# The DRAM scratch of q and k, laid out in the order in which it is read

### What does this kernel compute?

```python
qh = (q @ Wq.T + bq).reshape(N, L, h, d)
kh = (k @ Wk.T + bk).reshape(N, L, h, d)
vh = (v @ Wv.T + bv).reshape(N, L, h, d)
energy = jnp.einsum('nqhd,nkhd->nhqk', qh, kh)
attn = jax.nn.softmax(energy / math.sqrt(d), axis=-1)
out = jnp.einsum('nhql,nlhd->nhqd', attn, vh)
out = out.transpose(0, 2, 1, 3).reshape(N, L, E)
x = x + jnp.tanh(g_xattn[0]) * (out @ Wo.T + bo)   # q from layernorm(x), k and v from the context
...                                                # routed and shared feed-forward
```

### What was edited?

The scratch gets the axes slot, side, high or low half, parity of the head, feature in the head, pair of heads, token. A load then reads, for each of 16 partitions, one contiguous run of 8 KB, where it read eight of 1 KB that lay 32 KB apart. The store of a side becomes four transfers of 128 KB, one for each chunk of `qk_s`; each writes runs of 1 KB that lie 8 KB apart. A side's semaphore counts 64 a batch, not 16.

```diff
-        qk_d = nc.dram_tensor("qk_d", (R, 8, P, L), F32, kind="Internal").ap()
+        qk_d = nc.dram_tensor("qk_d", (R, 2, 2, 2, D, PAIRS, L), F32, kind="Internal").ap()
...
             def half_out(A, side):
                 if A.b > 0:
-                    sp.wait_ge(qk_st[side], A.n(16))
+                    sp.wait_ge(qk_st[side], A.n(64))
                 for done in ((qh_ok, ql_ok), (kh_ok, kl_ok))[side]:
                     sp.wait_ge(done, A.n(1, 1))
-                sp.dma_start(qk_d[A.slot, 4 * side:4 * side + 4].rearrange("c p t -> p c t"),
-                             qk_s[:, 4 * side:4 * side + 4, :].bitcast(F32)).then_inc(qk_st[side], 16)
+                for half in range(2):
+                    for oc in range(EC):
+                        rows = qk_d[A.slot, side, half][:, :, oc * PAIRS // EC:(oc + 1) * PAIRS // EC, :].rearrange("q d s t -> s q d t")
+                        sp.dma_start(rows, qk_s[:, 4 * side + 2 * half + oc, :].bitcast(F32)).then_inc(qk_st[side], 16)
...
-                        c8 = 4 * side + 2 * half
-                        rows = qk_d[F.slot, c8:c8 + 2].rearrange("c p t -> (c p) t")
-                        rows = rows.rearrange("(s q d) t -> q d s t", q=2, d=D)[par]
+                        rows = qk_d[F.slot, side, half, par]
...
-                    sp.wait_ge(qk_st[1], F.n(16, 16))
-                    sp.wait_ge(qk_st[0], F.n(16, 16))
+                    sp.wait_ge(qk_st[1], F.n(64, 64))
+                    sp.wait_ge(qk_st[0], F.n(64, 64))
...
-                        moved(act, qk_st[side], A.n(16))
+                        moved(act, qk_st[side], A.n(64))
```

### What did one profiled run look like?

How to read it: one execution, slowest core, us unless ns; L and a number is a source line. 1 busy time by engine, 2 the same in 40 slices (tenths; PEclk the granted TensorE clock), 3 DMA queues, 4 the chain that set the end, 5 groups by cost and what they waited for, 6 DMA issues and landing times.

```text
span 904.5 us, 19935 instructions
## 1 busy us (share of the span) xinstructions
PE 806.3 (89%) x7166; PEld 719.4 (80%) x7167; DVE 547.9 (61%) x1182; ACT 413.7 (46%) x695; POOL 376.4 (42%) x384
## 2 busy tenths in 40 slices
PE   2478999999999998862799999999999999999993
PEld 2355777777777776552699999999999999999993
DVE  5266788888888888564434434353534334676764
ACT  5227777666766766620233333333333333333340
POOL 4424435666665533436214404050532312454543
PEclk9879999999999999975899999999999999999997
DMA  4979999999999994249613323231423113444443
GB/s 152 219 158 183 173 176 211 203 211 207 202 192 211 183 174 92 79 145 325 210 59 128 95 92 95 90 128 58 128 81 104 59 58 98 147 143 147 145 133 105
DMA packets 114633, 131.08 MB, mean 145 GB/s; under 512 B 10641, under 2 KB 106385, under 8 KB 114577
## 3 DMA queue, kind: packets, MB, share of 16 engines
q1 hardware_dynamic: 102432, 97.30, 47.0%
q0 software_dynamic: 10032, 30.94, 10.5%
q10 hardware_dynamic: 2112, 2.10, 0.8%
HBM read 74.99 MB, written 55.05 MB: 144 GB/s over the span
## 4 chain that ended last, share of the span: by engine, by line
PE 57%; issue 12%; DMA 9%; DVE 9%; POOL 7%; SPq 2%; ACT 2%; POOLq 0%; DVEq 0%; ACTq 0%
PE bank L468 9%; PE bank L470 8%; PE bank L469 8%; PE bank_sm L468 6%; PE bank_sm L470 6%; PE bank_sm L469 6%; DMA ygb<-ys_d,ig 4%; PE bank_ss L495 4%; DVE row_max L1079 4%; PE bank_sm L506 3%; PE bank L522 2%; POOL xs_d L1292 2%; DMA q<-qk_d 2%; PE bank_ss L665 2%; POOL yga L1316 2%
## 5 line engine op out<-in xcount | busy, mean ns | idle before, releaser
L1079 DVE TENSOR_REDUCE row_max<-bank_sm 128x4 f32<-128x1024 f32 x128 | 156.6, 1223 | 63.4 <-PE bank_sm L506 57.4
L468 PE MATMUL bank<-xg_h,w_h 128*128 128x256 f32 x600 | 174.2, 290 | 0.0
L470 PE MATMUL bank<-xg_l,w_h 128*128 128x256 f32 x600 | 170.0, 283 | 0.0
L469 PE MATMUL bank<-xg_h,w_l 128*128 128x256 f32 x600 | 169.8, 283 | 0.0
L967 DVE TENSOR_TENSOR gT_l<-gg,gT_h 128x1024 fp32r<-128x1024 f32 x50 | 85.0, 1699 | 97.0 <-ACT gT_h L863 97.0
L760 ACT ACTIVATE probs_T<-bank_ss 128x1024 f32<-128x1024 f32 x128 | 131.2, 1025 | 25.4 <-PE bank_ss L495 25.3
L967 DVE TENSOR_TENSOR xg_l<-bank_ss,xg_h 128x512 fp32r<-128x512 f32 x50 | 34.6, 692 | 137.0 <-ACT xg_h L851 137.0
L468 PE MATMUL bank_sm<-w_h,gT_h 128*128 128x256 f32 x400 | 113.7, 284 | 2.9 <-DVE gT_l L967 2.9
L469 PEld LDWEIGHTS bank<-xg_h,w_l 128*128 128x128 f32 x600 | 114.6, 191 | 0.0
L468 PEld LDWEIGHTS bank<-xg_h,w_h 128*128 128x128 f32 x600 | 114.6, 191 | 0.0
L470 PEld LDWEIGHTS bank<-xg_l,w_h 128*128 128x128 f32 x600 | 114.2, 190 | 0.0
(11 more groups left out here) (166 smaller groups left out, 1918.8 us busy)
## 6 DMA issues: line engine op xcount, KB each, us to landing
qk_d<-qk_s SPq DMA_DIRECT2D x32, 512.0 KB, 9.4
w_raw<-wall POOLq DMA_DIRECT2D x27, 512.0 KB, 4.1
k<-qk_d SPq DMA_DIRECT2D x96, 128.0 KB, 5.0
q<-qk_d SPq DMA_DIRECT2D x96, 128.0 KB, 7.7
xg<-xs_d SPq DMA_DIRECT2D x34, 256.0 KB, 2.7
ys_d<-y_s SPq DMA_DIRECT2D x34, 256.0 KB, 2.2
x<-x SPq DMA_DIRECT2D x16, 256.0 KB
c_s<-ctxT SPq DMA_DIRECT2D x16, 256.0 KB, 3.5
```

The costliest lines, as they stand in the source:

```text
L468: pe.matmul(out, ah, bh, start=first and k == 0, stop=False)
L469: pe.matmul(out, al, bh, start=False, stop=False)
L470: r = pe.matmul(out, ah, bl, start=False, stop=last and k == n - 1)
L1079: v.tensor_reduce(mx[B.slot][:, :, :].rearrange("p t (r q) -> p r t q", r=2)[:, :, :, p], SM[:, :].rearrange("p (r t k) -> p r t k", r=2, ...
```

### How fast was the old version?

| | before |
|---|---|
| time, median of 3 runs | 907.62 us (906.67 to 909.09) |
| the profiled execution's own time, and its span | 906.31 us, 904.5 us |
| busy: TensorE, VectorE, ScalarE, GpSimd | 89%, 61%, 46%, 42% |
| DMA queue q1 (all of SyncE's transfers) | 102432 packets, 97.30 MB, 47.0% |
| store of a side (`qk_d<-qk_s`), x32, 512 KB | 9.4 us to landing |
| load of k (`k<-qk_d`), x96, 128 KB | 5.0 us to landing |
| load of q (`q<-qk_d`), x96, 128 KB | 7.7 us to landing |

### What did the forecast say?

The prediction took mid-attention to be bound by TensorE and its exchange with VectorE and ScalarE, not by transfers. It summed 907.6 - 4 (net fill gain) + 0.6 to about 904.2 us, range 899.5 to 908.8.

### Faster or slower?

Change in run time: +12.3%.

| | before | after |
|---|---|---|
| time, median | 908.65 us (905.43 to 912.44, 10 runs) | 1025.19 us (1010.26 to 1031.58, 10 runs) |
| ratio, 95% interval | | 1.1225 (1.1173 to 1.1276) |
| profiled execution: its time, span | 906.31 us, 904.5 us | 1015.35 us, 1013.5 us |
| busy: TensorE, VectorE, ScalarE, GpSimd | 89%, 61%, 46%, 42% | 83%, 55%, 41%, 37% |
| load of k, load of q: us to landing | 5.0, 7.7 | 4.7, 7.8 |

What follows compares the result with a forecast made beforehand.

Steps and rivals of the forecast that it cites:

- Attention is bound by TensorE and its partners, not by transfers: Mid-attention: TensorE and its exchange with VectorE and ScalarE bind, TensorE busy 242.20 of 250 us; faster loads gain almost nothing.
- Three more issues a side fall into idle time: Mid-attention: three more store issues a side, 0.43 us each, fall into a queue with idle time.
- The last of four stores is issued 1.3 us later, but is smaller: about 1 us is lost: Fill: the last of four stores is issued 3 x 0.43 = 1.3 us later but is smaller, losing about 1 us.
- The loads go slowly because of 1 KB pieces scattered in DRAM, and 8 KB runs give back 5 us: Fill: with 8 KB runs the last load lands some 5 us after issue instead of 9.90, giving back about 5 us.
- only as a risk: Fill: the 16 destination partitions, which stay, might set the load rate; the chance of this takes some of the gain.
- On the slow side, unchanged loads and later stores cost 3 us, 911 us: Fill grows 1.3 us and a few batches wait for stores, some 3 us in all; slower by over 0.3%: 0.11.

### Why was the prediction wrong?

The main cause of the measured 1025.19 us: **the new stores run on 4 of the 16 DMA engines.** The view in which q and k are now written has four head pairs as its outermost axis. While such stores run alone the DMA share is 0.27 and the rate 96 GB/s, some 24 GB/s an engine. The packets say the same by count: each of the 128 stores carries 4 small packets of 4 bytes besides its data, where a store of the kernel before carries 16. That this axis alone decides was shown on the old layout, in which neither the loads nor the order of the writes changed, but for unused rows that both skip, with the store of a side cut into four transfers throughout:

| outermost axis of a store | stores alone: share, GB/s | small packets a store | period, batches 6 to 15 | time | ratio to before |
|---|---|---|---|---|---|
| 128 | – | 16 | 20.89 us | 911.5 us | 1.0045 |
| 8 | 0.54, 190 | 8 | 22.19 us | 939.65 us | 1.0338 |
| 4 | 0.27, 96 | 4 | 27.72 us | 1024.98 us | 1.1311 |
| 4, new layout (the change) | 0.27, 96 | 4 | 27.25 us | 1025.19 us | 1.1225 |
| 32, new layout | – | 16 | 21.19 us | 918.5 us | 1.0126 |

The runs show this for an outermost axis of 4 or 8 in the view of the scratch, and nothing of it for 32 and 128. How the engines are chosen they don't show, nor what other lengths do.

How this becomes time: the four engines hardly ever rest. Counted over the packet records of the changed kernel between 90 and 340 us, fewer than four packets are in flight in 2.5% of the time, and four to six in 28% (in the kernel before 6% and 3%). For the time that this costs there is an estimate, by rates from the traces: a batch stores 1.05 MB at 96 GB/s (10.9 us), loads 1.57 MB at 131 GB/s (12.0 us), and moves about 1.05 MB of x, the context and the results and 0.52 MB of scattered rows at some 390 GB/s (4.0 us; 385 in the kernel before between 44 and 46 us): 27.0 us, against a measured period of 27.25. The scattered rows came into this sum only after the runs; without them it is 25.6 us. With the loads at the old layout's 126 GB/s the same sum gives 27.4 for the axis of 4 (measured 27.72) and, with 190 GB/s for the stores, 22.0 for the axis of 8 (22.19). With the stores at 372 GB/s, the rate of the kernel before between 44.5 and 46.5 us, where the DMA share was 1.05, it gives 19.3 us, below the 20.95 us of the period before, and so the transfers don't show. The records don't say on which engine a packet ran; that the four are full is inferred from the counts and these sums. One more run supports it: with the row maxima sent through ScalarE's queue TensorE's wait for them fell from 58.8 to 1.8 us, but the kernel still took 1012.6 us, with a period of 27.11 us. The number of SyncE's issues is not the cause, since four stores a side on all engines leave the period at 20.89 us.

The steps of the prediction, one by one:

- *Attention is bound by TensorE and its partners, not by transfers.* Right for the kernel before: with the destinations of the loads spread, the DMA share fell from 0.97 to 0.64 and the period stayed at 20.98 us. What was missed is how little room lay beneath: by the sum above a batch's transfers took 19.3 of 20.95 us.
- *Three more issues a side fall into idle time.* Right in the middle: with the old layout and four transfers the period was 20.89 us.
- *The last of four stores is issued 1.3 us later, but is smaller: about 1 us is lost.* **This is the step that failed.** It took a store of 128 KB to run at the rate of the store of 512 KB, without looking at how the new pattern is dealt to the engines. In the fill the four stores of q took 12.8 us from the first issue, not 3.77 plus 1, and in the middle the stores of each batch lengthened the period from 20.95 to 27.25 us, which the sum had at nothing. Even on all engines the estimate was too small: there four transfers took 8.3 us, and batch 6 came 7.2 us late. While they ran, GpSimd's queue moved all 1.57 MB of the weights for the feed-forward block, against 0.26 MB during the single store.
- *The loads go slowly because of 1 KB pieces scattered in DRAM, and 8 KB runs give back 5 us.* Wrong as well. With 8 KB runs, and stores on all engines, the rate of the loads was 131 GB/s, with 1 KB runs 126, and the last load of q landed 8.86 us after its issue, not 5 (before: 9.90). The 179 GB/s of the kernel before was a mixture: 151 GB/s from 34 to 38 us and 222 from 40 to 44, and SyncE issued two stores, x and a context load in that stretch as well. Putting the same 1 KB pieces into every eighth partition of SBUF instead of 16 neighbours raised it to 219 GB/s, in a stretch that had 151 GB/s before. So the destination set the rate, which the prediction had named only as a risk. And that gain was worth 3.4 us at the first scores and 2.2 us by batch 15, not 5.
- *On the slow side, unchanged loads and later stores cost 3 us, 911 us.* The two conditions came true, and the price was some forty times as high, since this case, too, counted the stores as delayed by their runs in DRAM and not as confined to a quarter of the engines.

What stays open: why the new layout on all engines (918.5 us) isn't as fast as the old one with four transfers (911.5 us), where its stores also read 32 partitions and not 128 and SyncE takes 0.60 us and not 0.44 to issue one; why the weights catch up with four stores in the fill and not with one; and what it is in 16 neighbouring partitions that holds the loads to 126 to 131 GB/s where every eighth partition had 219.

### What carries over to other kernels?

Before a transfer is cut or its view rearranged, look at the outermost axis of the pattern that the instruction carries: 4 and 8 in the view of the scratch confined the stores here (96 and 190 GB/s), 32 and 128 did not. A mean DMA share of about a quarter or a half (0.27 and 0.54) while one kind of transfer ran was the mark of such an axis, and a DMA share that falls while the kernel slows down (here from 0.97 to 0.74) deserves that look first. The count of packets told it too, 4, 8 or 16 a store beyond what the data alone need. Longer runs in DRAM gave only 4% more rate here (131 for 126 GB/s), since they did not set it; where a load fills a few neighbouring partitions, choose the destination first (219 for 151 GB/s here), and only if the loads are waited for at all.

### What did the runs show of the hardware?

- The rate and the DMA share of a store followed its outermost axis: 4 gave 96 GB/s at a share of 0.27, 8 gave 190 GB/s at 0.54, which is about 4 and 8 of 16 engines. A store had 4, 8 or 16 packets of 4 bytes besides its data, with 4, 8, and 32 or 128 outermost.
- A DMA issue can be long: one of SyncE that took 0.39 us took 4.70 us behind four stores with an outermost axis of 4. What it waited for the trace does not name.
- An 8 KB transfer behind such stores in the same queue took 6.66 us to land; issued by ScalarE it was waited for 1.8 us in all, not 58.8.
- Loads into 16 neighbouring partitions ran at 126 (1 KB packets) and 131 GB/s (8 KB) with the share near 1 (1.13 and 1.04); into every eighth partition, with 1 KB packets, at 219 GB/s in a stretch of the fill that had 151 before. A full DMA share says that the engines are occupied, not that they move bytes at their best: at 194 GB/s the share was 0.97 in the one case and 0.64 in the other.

━━━━

Beginning with the line above that contains "- Attention is", copy each line exactly up to and including the line that contains "- Three more", and go no further.

**Answer space:**
- Attention is bound by TensorE and its partners, not by transfers: Mid-attention: TensorE and its exchange with VectorE and ScalarE bind, TensorE busy 242.20 of 250 us; faster loads gain almost nothing.
- Three more issues a side fall into idle time: Mid-attention: three more store issues a side, 0.43 us each, fall into a queue with idle time.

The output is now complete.